**Work to complete:** Copy out all of the records, exactly as they appear.

**Supplied material:**

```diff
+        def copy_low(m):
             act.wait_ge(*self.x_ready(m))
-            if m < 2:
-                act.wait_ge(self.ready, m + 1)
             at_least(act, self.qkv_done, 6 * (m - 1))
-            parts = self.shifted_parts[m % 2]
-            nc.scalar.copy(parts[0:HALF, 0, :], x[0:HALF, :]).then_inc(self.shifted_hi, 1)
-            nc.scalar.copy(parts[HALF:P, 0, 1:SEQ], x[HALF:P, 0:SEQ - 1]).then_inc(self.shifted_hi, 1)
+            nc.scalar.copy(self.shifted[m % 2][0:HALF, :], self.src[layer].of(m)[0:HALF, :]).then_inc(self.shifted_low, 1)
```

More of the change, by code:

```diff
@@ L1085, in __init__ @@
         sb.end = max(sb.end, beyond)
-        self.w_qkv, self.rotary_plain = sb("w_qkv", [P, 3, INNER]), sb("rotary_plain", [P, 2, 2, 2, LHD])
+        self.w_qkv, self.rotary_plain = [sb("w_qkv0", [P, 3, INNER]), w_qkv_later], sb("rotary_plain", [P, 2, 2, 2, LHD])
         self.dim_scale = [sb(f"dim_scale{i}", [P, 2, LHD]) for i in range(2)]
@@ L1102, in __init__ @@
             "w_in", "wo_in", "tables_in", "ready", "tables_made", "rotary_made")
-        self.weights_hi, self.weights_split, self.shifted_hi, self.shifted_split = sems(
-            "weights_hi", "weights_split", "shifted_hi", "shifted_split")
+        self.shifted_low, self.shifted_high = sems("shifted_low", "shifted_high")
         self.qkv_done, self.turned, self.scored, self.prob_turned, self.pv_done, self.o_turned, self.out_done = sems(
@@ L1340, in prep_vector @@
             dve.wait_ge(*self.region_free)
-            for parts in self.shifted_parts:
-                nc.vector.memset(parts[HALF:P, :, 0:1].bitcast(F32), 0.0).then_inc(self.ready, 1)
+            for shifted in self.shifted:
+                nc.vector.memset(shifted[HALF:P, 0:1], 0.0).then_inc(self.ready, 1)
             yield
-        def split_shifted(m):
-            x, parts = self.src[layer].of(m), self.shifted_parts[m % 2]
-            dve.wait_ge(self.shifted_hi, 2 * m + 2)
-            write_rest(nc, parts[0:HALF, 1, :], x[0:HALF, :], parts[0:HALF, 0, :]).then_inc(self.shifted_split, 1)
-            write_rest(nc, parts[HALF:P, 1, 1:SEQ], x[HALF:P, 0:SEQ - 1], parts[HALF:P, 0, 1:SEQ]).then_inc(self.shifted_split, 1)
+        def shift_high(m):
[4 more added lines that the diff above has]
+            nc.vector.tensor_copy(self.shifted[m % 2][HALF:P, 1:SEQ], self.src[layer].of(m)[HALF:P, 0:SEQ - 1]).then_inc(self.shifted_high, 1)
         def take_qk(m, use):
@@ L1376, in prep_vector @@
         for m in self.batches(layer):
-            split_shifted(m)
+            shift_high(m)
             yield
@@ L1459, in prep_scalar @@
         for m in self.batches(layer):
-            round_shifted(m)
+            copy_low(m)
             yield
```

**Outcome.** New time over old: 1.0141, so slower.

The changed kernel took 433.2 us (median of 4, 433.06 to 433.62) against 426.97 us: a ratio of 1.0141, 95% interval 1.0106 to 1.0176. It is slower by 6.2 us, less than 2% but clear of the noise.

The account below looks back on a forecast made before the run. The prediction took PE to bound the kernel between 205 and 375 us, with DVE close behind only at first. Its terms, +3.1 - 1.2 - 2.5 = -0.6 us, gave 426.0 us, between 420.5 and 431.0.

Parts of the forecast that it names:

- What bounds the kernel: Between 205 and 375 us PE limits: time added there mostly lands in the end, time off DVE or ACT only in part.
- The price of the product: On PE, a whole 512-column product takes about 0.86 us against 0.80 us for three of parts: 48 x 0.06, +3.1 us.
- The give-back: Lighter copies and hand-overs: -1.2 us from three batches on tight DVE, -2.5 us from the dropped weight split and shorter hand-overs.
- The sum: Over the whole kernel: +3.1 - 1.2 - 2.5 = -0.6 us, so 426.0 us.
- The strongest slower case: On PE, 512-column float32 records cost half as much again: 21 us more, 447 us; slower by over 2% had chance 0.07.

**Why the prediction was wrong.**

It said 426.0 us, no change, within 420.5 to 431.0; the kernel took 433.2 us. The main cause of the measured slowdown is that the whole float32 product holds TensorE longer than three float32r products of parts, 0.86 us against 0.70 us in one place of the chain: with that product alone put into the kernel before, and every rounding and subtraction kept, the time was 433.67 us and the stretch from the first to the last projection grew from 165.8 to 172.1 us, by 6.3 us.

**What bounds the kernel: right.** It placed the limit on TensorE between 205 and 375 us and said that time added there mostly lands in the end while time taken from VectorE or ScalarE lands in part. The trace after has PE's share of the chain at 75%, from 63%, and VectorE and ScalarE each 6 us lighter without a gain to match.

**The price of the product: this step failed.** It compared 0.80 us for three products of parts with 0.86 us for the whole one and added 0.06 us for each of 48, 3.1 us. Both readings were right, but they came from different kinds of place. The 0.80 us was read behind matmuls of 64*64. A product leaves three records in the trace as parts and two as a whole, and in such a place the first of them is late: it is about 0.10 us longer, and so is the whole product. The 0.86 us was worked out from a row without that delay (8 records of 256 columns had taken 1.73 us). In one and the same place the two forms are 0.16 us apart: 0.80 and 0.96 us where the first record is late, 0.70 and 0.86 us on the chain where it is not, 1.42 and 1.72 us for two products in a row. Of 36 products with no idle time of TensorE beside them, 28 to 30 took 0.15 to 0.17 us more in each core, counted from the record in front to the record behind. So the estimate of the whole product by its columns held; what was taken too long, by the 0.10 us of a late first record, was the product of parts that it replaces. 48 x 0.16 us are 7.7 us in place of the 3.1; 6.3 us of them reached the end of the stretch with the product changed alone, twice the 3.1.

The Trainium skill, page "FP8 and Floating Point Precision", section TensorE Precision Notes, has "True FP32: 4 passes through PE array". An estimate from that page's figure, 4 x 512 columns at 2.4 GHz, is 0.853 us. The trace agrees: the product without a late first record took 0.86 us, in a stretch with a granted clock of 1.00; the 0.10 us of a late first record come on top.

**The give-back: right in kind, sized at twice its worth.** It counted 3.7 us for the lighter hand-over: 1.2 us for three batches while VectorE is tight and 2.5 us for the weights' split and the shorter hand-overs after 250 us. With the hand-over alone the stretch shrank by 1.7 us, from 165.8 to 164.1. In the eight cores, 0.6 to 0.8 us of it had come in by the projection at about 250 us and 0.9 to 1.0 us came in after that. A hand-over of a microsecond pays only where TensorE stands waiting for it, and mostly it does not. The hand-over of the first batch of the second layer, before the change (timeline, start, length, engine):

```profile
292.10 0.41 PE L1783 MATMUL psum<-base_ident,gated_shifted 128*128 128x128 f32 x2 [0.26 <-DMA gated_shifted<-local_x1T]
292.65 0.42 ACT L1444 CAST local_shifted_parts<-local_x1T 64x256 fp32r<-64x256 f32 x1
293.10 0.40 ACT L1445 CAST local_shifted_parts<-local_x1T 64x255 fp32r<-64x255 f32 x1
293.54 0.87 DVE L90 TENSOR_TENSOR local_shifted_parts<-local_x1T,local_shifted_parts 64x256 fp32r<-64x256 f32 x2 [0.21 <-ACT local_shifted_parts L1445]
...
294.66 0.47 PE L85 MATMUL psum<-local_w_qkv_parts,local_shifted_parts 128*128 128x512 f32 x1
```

**Answer below:**
```diff
+        def copy_low(m):
             act.wait_ge(*self.x_ready(m))
-            if m < 2:
-                act.wait_ge(self.ready, m + 1)
             at_least(act, self.qkv_done, 6 * (m - 1))
-            parts = self.shifted_parts[m % 2]
-            nc.scalar.copy(parts[0:HALF, 0, :], x[0:HALF, :]).then_inc(self.shifted_hi, 1)
-            nc.scalar.copy(parts[HALF:P, 0, 1:SEQ], x[HALF:P, 0:SEQ - 1]).then_inc(self.shifted_hi, 1)
+            nc.scalar.copy(self.shifted[m % 2][0:HALF, :], self.src[layer].of(m)[0:HALF, :]).then_inc(self.shifted_low, 1)
```

More of the change, by code:

```diff
@@ L1085, in __init__ @@
         sb.end = max(sb.end, beyond)
-        self.w_qkv, self.rotary_plain = sb("w_qkv", [P, 3, INNER]), sb("rotary_plain", [P, 2, 2, 2, LHD])
+        self.w_qkv, self.rotary_plain = [sb("w_qkv0", [P, 3, INNER]), w_qkv_later], sb("rotary_plain", [P, 2, 2, 2, LHD])
         self.dim_scale = [sb(f"dim_scale{i}", [P, 2, LHD]) for i in range(2)]
@@ L1102, in __init__ @@
             "w_in", "wo_in", "tables_in", "ready", "tables_made", "rotary_made")
-        self.weights_hi, self.weights_split, self.shifted_hi, self.shifted_split = sems(
-            "weights_hi", "weights_split", "shifted_hi", "shifted_split")
+        self.shifted_low, self.shifted_high = sems("shifted_low", "shifted_high")
         self.qkv_done, self.turned, self.scored, self.prob_turned, self.pv_done, self.o_turned, self.out_done = sems(
@@ L1340, in prep_vector @@
             dve.wait_ge(*self.region_free)
-            for parts in self.shifted_parts:
-                nc.vector.memset(parts[HALF:P, :, 0:1].bitcast(F32), 0.0).then_inc(self.ready, 1)
+            for shifted in self.shifted:
+                nc.vector.memset(shifted[HALF:P, 0:1], 0.0).then_inc(self.ready, 1)
             yield
-        def split_shifted(m):
-            x, parts = self.src[layer].of(m), self.shifted_parts[m % 2]
-            dve.wait_ge(self.shifted_hi, 2 * m + 2)
-            write_rest(nc, parts[0:HALF, 1, :], x[0:HALF, :], parts[0:HALF, 0, :]).then_inc(self.shifted_split, 1)
-            write_rest(nc, parts[HALF:P, 1, 1:SEQ], x[HALF:P, 0:SEQ - 1], parts[HALF:P, 0, 1:SEQ]).then_inc(self.shifted_split, 1)
+        def shift_high(m):
[4 more added lines that the diff above has]
+            nc.vector.tensor_copy(self.shifted[m % 2][HALF:P, 1:SEQ], self.src[layer].of(m)[HALF:P, 0:SEQ - 1]).then_inc(self.shifted_high, 1)
         def take_qk(m, use):
@@ L1376, in prep_vector @@
         for m in self.batches(layer):
-            split_shifted(m)
+            shift_high(m)
             yield
@@ L1459, in prep_scalar @@
         for m in self.batches(layer):
-            round_shifted(m)
+            copy_low(m)
             yield
```

**Outcome.** New time over old: 1.0141, so slower.

The changed kernel took 433.2 us (median of 4, 433.06 to 433.62) against 426.97 us: a ratio of 1.0141, 95% interval 1.0106 to 1.0176. It is slower by 6.2 us, less than 2% but clear of the noise.

The account below looks back on a forecast made before the run. The prediction took PE to bound the kernel between 205 and 375 us, with DVE close behind only at first. Its terms, +3.1 - 1.2 - 2.5 = -0.6 us, gave 426.0 us, between 420.5 and 431.0.

Parts of the forecast that it names:

- What bounds the kernel: Between 205 and 375 us PE limits: time added there mostly lands in the end, time off DVE or ACT only in part.
- The price of the product: On PE, a whole 512-column product takes about 0.86 us against 0.80 us for three of parts: 48 x 0.06, +3.1 us.
- The give-back: Lighter copies and hand-overs: -1.2 us from three batches on tight DVE, -2.5 us from the dropped weight split and shorter hand-overs.
- The sum: Over the whole kernel: +3.1 - 1.2 - 2.5 = -0.6 us, so 426.0 us.
- The strongest slower case: On PE, 512-column float32 records cost half as much again: 21 us more, 447 us; slower by over 2% had chance 0.07.

**Why the prediction was wrong.**

It said 426.0 us, no change, within 420.5 to 431.0; the kernel took 433.2 us. The main cause of the measured slowdown is that the whole float32 product holds TensorE longer than three float32r products of parts, 0.86 us against 0.70 us in one place of the chain: with that product alone put into the kernel before, and every rounding and subtraction kept, the time was 433.67 us and the stretch from the first to the last projection grew from 165.8 to 172.1 us, by 6.3 us.

**What bounds the kernel: right.** It placed the limit on TensorE between 205 and 375 us and said that time added there mostly lands in the end while time taken from VectorE or ScalarE lands in part. The trace after has PE's share of the chain at 75%, from 63%, and VectorE and ScalarE each 6 us lighter without a gain to match.

**The price of the product: this step failed.** It compared 0.80 us for three products of parts with 0.86 us for the whole one and added 0.06 us for each of 48, 3.1 us. Both readings were right, but they came from different kinds of place. The 0.80 us was read behind matmuls of 64*64. A product leaves three records in the trace as parts and two as a whole, and in such a place the first of them is late: it is about 0.10 us longer, and so is the whole product. The 0.86 us was worked out from a row without that delay (8 records of 256 columns had taken 1.73 us). In one and the same place the two forms are 0.16 us apart: 0.80 and 0.96 us where the first record is late, 0.70 and 0.86 us on the chain where it is not, 1.42 and 1.72 us for two products in a row. Of 36 products with no idle time of TensorE beside them, 28 to 30 took 0.15 to 0.17 us more in each core, counted from the record in front to the record behind. So the estimate of the whole product by its columns held; what was taken too long, by the 0.10 us of a late first record, was the product of parts that it replaces. 48 x 0.16 us are 7.7 us in place of the 3.1; 6.3 us of them reached the end of the stretch with the product changed alone, twice the 3.1.

The Trainium skill, page "FP8 and Floating Point Precision", section TensorE Precision Notes, has "True FP32: 4 passes through PE array". An estimate from that page's figure, 4 x 512 columns at 2.4 GHz, is 0.853 us. The trace agrees: the product without a late first record took 0.86 us, in a stretch with a granted clock of 1.00; the 0.10 us of a late first record come on top.

**The give-back: right in kind, sized at twice its worth.** It counted 3.7 us for the lighter hand-over: 1.2 us for three batches while VectorE is tight and 2.5 us for the weights' split and the shorter hand-overs after 250 us. With the hand-over alone the stretch shrank by 1.7 us, from 165.8 to 164.1. In the eight cores, 0.6 to 0.8 us of it had come in by the projection at about 250 us and 0.9 to 1.0 us came in after that. A hand-over of a microsecond pays only where TensorE stands waiting for it, and mostly it does not. The hand-over of the first batch of the second layer, before the change (timeline, start, length, engine):

```profile
292.10 0.41 PE L1783 MATMUL psum<-base_ident,gated_shifted 128*128 128x128 f32 x2 [0.26 <-DMA gated_shifted<-local_x1T]
292.65 0.42 ACT L1444 CAST local_shifted_parts<-local_x1T 64x256 fp32r<-64x256 f32 x1
293.10 0.40 ACT L1445 CAST local_shifted_parts<-local_x1T 64x255 fp32r<-64x255 f32 x1
293.54 0.87 DVE L90 TENSOR_TENSOR local_shifted_parts<-local_x1T,local_shifted_parts 64x256 fp32r<-64x256 f32 x2 [0.21 <-ACT local_shifted_parts L1445]
...
294.66 0.47 PE L85 MATMUL psum<-local_w_qkv_parts,local_shifted_parts 128*128 128x512 f32 x1
```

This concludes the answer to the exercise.